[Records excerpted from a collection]
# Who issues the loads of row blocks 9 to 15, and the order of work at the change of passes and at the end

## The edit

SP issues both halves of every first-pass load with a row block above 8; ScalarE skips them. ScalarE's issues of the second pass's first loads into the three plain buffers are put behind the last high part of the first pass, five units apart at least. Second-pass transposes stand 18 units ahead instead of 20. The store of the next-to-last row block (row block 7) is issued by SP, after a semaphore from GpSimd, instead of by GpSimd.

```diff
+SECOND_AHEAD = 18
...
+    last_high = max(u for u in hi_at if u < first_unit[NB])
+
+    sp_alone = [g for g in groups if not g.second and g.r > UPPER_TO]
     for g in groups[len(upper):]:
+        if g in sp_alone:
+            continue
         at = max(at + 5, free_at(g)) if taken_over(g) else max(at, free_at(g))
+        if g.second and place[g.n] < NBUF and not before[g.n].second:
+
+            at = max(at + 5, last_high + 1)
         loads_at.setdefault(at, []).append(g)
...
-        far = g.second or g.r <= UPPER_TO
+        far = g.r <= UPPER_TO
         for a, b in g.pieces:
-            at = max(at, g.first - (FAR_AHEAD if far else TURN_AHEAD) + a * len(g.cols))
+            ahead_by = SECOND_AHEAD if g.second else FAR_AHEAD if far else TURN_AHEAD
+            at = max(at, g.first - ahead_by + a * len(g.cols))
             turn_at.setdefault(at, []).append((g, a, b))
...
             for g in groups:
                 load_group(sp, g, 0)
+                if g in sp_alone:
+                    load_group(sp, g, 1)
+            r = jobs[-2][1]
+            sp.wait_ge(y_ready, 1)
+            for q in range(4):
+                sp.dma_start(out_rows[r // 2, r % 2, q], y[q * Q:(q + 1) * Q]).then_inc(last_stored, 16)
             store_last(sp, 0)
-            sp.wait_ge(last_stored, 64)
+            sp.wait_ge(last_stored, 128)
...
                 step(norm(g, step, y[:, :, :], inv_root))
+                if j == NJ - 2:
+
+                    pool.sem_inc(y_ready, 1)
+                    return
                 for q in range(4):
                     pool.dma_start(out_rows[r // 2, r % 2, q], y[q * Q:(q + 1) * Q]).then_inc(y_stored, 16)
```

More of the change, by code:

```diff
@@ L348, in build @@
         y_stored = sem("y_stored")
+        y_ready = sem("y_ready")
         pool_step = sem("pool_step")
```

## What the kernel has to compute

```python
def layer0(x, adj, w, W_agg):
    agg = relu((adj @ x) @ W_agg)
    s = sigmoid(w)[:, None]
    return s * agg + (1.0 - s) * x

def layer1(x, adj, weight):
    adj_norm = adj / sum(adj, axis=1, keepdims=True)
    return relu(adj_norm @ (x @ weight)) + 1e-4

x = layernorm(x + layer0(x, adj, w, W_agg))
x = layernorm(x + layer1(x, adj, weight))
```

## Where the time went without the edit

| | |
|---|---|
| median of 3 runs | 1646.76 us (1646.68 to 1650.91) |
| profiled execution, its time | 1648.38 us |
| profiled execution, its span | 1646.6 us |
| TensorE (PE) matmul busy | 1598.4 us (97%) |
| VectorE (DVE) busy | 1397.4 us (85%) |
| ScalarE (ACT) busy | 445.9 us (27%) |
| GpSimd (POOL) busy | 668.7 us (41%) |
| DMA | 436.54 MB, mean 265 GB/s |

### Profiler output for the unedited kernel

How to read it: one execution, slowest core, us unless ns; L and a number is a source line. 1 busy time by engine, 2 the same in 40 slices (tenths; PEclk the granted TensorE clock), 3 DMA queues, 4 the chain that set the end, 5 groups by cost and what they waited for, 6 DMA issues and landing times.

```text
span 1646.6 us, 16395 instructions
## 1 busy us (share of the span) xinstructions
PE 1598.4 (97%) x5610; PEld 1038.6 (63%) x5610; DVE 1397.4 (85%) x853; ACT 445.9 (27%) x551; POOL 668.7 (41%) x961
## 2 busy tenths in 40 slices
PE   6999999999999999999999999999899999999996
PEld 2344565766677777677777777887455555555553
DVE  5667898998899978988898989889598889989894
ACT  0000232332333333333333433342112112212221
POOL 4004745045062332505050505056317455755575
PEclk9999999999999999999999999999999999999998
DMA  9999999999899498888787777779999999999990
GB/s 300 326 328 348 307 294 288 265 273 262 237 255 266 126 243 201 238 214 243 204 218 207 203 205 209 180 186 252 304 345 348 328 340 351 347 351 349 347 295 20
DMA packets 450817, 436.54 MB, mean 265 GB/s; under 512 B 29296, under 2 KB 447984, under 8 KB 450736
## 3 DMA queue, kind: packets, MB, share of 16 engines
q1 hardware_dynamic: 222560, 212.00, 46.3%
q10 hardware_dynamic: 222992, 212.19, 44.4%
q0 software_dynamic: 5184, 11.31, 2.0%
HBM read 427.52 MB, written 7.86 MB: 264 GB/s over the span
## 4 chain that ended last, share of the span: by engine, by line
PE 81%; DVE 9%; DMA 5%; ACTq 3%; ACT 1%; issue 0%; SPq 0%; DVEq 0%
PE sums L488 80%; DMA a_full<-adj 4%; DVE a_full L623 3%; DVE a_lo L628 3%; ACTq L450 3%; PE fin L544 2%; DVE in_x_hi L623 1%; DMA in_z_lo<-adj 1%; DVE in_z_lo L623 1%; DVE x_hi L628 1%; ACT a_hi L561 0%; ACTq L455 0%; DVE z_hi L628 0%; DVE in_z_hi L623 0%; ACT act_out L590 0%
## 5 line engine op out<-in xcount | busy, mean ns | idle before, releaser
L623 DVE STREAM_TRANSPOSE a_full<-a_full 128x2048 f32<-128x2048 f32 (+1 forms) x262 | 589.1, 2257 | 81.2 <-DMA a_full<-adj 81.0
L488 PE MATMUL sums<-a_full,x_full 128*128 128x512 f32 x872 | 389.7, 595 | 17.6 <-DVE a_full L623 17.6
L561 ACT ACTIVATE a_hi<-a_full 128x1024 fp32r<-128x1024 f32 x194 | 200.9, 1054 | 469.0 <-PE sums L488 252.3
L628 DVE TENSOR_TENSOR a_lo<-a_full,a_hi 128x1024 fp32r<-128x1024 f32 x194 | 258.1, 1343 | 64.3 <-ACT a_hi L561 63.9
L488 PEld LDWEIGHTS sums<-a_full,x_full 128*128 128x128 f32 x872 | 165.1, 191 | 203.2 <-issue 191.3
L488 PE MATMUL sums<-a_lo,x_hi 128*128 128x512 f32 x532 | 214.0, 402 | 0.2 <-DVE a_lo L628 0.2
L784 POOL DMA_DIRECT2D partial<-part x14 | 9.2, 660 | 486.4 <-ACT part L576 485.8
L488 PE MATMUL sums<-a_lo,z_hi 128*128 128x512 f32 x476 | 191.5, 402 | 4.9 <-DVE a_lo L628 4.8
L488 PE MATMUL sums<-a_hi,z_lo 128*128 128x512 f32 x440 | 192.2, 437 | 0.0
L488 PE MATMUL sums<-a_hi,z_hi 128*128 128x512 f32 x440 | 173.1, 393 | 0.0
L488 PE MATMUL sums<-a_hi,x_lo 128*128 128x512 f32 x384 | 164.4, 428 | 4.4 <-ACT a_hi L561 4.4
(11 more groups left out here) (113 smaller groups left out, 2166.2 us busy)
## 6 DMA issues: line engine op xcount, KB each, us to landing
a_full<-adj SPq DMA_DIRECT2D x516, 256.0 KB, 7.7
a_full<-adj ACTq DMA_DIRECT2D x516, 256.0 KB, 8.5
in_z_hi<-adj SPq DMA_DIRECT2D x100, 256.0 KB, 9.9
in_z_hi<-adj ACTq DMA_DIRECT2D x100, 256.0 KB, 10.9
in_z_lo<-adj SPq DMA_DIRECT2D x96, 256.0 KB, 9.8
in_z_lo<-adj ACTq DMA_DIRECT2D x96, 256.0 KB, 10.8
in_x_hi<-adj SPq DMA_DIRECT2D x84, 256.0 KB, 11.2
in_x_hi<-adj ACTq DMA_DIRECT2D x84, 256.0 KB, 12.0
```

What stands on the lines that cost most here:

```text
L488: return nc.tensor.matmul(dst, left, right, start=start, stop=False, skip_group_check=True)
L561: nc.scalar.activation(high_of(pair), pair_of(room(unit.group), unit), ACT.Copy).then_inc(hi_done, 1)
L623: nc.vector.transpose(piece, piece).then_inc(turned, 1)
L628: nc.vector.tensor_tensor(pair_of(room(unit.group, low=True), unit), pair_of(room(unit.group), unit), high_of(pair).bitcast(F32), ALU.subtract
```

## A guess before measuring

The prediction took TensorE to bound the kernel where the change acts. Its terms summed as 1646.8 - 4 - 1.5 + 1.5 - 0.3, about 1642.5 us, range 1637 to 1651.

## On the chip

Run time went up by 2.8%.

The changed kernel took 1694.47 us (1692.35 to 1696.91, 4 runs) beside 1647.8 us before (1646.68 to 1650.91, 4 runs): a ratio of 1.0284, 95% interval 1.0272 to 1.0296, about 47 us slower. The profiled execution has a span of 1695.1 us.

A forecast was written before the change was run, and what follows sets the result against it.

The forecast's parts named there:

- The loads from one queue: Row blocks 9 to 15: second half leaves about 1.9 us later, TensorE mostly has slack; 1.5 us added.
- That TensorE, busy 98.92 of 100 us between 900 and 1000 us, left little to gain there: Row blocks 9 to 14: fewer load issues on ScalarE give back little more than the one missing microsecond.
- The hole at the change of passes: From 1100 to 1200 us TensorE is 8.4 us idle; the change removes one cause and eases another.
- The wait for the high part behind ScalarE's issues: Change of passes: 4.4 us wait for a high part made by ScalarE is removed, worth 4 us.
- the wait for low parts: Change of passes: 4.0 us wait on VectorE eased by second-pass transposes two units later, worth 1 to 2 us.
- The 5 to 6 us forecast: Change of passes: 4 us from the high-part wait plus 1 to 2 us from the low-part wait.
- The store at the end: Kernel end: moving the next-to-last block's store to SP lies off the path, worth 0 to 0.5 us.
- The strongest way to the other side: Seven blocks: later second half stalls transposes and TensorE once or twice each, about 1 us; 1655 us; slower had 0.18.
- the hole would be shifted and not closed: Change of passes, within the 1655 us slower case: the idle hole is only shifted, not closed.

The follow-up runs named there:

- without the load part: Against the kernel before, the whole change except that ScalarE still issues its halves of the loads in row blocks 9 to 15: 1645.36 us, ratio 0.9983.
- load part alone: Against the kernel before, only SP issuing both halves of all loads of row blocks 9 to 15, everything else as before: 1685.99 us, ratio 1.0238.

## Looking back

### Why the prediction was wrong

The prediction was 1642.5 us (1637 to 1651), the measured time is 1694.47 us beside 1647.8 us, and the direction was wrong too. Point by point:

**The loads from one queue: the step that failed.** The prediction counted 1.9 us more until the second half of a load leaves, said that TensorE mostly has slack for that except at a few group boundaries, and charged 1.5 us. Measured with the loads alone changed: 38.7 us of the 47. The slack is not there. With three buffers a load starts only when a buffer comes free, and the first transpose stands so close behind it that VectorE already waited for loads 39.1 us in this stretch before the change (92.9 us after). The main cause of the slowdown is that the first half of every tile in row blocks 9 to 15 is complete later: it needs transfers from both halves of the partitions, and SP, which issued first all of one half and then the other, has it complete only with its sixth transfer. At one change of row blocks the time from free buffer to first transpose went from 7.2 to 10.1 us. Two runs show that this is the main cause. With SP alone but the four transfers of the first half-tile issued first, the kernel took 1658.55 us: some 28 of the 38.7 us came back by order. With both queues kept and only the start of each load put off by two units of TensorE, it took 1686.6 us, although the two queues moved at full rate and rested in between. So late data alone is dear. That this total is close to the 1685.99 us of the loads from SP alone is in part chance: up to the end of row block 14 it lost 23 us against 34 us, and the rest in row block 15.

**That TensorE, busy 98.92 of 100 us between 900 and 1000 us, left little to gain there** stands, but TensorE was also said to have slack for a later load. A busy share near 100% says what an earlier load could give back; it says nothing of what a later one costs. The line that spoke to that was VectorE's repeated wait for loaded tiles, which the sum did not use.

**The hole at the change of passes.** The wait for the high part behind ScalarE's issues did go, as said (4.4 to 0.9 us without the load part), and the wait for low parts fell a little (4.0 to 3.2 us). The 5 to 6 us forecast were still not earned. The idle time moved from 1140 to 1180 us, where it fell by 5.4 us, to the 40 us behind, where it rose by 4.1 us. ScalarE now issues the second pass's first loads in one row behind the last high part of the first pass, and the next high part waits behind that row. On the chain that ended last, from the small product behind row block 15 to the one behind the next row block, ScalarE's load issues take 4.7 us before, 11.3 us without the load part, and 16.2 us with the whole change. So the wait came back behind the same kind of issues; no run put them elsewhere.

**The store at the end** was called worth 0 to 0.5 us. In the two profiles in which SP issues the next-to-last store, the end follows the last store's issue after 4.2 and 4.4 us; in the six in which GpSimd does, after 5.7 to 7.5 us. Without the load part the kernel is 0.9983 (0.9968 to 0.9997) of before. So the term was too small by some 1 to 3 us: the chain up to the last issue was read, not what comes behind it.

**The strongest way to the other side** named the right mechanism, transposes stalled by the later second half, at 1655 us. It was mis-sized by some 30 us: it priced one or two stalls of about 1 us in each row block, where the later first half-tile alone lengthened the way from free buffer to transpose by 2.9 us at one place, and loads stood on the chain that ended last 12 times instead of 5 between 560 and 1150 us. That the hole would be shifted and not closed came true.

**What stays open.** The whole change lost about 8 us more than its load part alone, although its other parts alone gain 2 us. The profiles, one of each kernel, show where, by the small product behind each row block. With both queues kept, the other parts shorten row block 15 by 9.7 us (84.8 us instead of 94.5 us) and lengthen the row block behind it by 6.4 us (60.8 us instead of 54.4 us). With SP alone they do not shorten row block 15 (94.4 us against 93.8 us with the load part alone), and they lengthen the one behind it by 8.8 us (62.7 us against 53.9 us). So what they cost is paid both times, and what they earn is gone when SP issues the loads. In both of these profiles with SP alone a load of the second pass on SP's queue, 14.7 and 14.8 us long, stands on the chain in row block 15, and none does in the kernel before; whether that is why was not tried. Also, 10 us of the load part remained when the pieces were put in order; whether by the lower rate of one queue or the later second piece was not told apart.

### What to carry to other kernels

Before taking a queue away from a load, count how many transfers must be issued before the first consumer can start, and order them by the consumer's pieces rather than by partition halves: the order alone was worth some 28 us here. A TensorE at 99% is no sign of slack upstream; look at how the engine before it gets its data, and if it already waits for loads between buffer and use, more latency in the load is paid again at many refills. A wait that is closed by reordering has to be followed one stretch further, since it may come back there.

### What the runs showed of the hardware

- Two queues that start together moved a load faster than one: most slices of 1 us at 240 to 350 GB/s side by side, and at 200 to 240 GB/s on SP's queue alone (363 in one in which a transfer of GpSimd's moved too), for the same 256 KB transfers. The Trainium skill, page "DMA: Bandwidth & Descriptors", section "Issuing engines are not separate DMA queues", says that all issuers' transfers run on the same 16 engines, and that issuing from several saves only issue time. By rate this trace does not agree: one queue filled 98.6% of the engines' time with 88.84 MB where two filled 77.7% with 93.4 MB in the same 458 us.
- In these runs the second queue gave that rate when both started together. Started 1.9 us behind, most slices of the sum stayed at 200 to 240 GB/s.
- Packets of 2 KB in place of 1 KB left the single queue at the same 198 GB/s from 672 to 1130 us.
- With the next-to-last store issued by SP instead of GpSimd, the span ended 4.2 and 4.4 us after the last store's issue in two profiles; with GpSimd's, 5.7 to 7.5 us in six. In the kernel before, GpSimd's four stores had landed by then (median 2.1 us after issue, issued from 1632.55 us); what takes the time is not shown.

# WHAT IS NEEDED:
All that is wanted is a faithful reproduction of the line above with "1646.6 us |", the line with "### Profiler output for the unedited kernel", and every line in between.

# SOLUTION BELOW:
| profiled execution, its span | 1646.6 us |
| TensorE (PE) matmul busy | 1598.4 us (97%) |
| VectorE (DVE) busy | 1397.4 us (85%) |
| ScalarE (ACT) busy | 445.9 us (27%) |
| GpSimd (POOL) busy | 668.7 us (41%) |
| DMA | 436.54 MB, mean 265 GB/s |

### Profiler output for the unedited kernel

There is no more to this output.